Une voix qui portait loin, un rire contagieux, et des mots qui restaient dans la bouche du peuple. Voilà comment beaucoup se souviennent de Roland Dorfeuille, ce virtuose du langage né en 1943, élevé dans les ruelles de Carrefour et monté sur les cimes de l’art dramatique haïtien avec la puissance d’un tambour sacré.

Si la majorité du grand public le reconnaît pour son rôle mythique de Pyram dans la pièce Pèlen Tèt de Frankétienne, jouée avec le non moins iconique Polidò (François Latour), c’est dans la publicité que Dorfeuille a véritablement révolutionné la manière de vendre en Haïti. Il ne vendait pas un produit, il racontait une histoire. Il ne chantait pas un slogan, il scandait un proverbe.
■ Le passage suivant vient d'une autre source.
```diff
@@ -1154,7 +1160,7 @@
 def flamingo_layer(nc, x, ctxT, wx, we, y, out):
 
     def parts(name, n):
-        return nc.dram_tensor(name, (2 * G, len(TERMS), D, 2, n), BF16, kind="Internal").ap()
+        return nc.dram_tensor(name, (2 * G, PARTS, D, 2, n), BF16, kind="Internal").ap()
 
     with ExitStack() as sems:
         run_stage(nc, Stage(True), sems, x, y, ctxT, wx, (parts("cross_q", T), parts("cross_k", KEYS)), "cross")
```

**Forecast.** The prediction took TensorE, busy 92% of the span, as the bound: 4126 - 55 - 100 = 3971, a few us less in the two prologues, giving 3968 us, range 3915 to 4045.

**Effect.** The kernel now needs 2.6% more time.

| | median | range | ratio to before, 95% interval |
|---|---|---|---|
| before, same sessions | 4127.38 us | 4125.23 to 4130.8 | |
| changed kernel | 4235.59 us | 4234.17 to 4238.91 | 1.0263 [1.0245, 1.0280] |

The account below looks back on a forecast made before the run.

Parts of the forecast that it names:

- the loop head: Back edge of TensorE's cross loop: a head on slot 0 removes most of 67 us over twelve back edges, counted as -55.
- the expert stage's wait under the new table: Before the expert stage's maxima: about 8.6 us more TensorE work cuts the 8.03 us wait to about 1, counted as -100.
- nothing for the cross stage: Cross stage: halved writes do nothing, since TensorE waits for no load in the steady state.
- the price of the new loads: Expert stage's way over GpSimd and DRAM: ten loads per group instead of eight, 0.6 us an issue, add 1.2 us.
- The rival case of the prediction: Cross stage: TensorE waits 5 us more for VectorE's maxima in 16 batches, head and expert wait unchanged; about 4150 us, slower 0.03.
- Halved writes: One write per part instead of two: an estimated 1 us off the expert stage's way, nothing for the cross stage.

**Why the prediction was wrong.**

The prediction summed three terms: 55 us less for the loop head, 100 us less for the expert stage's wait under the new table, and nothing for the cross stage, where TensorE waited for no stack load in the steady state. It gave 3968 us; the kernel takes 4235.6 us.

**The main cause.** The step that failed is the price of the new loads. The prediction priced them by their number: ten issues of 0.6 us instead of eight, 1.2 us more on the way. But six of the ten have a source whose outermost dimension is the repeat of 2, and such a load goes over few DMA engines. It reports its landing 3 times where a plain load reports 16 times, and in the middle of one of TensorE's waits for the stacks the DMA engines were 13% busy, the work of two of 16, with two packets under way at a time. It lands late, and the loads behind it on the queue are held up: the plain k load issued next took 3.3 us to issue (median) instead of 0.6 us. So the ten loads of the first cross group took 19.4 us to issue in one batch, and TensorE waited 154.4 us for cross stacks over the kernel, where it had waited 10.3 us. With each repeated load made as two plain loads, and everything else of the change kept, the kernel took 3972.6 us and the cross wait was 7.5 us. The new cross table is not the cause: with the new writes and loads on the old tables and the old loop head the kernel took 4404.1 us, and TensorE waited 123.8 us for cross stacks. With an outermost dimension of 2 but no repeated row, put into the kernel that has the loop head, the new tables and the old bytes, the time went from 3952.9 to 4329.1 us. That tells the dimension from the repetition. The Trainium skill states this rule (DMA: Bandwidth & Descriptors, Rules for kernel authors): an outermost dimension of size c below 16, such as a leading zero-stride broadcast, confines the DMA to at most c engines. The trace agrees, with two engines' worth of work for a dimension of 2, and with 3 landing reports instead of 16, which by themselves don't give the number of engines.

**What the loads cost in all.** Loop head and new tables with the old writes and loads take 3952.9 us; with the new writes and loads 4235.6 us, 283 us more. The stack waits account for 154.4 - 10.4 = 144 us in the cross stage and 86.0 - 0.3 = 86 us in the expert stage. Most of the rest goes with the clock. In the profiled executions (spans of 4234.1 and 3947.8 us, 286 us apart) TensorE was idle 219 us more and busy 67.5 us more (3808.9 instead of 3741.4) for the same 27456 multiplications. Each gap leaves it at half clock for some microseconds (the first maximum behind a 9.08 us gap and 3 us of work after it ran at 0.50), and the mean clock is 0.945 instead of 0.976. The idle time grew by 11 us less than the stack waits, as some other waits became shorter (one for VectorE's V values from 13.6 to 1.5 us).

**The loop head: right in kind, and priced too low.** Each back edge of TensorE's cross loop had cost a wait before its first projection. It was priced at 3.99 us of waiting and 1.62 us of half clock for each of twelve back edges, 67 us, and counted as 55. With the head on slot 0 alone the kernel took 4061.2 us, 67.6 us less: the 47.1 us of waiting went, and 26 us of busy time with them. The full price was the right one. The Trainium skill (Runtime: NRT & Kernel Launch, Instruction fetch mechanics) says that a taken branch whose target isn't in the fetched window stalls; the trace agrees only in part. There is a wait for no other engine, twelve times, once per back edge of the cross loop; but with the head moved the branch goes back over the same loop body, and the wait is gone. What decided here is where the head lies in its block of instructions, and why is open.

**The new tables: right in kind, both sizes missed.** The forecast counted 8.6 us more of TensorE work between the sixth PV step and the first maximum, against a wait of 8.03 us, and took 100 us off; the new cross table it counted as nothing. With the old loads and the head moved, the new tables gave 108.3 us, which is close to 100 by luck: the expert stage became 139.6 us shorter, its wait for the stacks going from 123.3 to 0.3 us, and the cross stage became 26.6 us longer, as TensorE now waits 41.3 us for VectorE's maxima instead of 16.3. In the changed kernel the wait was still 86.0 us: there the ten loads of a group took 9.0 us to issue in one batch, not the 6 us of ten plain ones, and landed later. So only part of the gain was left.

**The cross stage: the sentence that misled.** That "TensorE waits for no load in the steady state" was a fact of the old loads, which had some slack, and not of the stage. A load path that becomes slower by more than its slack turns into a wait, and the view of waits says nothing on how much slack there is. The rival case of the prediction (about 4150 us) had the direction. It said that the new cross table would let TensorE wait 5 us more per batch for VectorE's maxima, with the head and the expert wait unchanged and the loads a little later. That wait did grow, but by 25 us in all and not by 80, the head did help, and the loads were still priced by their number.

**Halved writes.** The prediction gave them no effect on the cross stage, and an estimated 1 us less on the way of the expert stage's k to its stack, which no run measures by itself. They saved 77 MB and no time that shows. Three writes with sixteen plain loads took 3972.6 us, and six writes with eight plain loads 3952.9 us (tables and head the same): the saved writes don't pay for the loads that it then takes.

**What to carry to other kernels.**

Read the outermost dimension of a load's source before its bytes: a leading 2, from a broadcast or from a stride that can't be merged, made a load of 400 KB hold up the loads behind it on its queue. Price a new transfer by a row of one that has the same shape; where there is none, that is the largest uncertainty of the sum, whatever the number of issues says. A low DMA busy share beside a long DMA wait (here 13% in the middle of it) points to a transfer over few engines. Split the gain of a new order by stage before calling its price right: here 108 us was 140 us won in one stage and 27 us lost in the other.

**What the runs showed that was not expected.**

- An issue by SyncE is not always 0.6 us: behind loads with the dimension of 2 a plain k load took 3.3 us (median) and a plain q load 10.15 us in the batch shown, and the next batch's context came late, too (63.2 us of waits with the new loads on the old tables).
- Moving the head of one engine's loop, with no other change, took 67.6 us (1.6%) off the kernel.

Roland Dorfeuille comprenait mieux que quiconque l’âme du consommateur haïtien. Il savait que, pour captiver, il ne fallait pas seulement informer : il fallait enchanter. Ses spots publicitaires étaient de véritables sketches théâtraux, des mini-pièces pleines d’humour, de malice et de vérité populaire.

Qui n’a jamais ri, ou réfléchi, devant ses célèbres phrases devenues des classiques ?
— « Epi?... epi anyen! »
— « Eklere ta ! »
— « M anvi wè mouch ! »

Ces expressions ne venaient pas de nulle part : elles jaillissaient d’une sensibilité populaire authentique, d’un art de parler vrai. Dorfeuille possédait un don unique pour transformer des scènes de vie quotidienne en poésie de marché, en paraboles sociales où la satire servait autant à vendre un savon qu’à dénoncer la politique.

Outre la publicité, Dorfeuille s’est illustré dans plusieurs films et séries haïtiennes emblématiques comme Bouki nan Paradi aux côtés de Fabienne Colas, Cousine avec Jimmy Jean-Louis et Jessica Généus, ou encore Gabel de Bob Lemoine. Il savait jouer autant les rôles comiques que dramatiques, avec une palette d’émotions toujours juste et une gestuelle immédiatement reconnaissable.

Mais c’est dans Mr Pyram et Les Émigrés qu’il touche à cette vérité crue et tendre du vécu haïtien, entre déracinement, rire, résilience et mémoire. À l’image de l’Haïtien moyen, il jonglait avec l’absurde et le sacré, dans un théâtre permanent entre survie et dignité.

Le 10 octobre 2008, à 65 ans, Roland Dorfeuille s’éteint à Port-au-Prince. L’ironie de la vie ? Une hémorroïde aiguë met fin à l’existence d’un homme qui avait tant donné de voix, de corps et d’esprit à la société haïtienne. Mais il n’est jamais parti vraiment. Son rire résonne encore dans les mémoires, ses phrases circulent comme des proverbes dans les rues, et son art survit dans chaque publicité qui tente, tant bien que mal, de raconter quelque chose de vrai.

Aujourd’hui encore, Pyram est bien plus qu’un personnage : il est un héritage vivant de la créativité haïtienne, un témoin du pouvoir du verbe créole et de l’intelligence populaire.

Roland Dorfeuille nous a appris qu’on peut vendre un produit sans vendre son âme.